Only lines holding the word "median" are needed; copy each of them from the material.

+++ GIVEN DATA +++

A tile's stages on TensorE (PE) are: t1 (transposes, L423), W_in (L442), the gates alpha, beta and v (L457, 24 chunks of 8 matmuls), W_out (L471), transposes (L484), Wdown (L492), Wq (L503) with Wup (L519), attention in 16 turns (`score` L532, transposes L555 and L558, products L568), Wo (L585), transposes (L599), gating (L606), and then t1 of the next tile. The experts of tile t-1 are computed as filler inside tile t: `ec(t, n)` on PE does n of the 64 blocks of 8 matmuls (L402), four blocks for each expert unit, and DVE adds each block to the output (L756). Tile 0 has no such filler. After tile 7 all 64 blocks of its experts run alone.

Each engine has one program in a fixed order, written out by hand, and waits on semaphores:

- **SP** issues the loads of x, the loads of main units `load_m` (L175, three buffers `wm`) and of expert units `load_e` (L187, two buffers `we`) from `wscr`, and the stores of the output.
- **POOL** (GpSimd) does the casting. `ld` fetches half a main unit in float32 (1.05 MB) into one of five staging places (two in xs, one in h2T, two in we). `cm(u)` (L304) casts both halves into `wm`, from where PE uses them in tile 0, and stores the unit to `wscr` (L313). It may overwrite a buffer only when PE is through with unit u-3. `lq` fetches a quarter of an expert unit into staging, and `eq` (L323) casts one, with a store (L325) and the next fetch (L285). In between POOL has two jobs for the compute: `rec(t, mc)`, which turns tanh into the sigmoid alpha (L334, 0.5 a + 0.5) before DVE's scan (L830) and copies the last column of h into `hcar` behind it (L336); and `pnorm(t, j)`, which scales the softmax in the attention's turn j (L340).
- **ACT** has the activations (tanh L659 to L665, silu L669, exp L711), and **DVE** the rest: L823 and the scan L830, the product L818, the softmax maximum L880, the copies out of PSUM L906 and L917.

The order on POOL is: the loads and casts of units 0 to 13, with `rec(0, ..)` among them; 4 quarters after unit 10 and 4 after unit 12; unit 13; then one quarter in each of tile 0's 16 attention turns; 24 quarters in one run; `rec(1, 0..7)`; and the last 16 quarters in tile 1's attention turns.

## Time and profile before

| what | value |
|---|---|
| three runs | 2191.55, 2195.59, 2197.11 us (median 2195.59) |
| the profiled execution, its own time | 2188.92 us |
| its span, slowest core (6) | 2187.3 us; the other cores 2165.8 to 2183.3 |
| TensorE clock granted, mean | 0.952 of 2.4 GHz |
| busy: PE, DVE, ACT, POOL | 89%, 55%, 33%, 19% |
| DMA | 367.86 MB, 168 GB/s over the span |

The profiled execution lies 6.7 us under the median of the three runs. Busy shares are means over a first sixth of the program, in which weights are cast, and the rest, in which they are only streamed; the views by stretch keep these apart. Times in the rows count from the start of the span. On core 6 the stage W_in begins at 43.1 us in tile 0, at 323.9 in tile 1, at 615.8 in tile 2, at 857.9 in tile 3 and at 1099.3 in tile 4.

+++
+++ GIVEN DATA +++

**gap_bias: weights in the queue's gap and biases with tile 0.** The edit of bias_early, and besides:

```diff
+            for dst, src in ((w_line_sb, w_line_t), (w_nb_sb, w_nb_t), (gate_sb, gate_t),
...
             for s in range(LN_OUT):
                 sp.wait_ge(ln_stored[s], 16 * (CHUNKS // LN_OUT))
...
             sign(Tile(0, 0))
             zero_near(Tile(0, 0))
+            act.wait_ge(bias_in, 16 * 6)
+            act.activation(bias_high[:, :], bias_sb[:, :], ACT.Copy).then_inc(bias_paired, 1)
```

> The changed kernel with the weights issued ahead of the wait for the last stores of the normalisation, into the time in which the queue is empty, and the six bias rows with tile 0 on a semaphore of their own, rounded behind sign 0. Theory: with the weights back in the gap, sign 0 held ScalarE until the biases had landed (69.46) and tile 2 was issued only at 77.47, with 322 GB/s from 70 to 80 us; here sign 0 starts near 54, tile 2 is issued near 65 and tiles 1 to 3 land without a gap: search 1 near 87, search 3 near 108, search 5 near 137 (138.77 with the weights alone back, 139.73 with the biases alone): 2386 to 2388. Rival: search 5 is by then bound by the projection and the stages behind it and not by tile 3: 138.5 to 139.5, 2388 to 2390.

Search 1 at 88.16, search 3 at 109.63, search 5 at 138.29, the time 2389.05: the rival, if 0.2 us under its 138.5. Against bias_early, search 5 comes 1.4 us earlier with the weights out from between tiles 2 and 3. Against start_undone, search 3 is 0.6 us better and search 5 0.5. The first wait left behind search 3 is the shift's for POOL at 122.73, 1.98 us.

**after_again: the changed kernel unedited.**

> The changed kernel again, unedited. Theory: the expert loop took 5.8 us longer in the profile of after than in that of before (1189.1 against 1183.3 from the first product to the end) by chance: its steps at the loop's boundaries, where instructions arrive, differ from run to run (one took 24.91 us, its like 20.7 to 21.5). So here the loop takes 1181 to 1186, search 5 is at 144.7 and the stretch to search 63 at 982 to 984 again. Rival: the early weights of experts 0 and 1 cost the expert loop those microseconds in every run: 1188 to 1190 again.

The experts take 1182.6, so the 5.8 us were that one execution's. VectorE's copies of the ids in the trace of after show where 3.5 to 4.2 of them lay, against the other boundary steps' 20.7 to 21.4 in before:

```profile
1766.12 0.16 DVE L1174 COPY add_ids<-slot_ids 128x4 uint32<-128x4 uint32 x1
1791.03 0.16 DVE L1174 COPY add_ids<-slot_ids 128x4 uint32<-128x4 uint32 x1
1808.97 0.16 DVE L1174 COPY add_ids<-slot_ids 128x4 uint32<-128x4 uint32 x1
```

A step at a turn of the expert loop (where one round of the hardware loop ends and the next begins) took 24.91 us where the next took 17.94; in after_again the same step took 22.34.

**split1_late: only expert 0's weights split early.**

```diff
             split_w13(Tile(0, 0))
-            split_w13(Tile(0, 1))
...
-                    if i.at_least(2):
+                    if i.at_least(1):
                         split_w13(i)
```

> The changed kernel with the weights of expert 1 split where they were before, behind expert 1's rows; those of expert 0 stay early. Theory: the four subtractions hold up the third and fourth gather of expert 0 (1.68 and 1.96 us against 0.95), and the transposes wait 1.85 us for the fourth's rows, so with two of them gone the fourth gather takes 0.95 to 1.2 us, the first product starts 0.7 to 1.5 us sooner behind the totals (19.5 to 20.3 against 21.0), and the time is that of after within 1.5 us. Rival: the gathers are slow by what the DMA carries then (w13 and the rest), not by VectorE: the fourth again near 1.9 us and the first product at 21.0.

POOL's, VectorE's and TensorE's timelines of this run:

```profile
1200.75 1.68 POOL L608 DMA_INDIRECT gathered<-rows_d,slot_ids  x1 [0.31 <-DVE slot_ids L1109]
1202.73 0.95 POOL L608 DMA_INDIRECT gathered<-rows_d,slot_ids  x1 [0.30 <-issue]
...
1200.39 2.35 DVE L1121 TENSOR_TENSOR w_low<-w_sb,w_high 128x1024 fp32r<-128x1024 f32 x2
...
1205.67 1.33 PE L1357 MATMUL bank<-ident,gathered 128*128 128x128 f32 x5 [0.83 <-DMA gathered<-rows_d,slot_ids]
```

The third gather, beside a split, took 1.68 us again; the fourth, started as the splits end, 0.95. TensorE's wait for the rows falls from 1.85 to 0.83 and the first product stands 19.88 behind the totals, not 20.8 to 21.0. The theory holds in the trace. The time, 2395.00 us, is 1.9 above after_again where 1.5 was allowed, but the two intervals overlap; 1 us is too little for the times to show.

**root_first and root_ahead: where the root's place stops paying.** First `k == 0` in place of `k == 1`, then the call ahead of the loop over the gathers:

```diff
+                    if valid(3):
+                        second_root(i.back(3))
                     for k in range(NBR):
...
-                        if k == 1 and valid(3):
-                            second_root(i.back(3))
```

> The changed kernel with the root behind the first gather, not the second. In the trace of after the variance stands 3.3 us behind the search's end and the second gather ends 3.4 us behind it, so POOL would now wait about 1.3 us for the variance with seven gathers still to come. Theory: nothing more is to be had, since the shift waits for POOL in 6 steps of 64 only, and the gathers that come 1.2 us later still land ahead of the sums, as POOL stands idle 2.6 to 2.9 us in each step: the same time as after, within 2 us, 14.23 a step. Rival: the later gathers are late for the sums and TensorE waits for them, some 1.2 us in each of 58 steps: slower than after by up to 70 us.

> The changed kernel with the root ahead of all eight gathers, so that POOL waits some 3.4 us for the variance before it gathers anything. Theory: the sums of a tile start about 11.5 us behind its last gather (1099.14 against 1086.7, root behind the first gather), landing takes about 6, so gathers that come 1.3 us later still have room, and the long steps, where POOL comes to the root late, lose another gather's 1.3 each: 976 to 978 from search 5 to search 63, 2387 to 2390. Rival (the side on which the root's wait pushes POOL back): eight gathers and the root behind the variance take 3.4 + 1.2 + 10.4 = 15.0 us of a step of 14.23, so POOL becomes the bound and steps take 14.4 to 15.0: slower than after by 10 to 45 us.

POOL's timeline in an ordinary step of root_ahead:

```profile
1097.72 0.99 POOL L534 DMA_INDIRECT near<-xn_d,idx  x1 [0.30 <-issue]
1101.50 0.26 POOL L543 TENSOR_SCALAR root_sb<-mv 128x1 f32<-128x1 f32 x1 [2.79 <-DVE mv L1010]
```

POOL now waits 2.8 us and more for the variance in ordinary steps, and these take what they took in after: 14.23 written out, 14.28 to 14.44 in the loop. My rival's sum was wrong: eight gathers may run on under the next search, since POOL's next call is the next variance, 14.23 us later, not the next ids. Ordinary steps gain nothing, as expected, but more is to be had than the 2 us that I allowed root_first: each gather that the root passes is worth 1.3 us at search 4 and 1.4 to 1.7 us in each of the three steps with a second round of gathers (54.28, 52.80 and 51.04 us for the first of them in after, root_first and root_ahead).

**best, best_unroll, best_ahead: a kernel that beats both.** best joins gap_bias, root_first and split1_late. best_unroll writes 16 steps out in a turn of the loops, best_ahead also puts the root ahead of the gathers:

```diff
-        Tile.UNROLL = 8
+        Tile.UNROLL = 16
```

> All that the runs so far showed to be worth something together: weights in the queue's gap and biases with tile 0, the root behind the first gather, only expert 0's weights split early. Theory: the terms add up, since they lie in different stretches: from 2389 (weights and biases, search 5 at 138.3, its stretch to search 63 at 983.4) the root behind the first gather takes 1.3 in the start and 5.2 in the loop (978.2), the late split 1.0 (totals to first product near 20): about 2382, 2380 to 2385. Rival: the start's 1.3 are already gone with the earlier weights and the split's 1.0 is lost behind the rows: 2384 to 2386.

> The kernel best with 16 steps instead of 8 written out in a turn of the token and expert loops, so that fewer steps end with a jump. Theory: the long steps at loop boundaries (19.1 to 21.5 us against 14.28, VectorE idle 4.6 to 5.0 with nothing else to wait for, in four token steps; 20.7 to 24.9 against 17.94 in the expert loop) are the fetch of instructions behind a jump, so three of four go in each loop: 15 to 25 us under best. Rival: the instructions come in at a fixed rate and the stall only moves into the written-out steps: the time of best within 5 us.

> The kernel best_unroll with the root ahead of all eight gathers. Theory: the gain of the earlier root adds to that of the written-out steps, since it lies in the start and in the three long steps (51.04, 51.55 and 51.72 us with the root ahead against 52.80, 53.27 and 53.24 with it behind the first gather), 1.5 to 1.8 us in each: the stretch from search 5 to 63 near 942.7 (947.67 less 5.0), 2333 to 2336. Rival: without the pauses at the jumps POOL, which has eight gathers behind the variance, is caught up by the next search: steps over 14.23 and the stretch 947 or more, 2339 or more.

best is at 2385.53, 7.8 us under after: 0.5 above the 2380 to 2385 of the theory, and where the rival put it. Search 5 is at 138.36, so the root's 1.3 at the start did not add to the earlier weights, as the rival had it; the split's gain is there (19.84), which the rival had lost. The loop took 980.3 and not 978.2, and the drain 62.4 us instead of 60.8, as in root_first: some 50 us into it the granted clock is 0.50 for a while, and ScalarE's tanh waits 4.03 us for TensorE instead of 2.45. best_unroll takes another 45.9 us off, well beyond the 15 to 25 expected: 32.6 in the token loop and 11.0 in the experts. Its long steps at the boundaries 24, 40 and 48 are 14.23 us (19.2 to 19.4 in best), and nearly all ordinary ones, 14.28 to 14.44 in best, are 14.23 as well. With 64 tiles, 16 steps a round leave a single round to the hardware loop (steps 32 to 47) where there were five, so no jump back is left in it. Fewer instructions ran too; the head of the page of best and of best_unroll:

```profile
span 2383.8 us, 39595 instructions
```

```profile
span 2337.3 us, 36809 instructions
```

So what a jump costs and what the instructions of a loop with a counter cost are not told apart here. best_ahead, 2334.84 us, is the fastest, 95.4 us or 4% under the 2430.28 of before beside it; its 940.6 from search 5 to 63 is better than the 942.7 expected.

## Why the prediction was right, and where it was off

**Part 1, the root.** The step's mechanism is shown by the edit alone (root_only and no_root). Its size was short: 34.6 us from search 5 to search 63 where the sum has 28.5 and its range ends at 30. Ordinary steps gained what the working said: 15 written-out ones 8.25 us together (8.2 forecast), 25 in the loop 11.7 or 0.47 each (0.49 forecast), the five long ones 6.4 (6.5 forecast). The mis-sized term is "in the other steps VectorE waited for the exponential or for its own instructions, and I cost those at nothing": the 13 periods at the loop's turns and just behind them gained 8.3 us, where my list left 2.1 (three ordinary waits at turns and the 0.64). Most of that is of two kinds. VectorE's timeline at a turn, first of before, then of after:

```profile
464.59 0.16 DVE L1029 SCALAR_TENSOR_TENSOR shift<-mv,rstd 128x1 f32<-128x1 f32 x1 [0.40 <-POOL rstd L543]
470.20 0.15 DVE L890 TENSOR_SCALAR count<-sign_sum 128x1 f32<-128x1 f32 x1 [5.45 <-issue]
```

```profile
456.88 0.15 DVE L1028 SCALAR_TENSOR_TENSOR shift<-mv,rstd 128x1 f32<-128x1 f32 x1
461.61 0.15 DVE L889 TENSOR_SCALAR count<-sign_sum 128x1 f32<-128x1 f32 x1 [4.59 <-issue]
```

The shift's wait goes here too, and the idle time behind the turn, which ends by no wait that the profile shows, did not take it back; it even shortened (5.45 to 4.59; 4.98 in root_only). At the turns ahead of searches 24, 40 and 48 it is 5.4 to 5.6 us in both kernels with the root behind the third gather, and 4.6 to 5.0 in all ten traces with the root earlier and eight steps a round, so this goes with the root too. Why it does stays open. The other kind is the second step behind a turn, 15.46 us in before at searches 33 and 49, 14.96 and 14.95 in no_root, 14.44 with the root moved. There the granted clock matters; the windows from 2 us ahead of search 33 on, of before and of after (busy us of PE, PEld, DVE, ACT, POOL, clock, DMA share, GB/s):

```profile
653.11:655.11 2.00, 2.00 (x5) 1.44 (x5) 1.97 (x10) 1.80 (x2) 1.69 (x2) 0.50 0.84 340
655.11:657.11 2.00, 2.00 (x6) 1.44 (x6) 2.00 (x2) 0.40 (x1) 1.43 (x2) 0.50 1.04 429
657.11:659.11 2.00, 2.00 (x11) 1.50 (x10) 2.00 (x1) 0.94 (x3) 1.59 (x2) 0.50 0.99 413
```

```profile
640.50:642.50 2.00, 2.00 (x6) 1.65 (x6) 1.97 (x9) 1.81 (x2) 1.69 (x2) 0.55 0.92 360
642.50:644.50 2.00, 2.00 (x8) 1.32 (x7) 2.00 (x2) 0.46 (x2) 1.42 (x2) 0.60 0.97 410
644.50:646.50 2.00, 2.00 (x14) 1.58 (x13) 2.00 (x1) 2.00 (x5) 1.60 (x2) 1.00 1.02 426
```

+++

__EXERCISE OUTPUT__:
| three runs | 2191.55, 2195.59, 2197.11 us (median 2195.59) |
The profiled execution lies 6.7 us under the median of the three runs. Busy shares are means over a first sixth of the program, in which weights are cast, and the rest, in which they are only streamed; the views by stretch keep these apart. Times in the rows count from the start of the span. On core 6 the stage W_in begins at 43.1 us in tile 0, at 323.9 in tile 1, at 615.8 in tile 2, at 857.9 in tile 3 and at 1099.3 in tile 4.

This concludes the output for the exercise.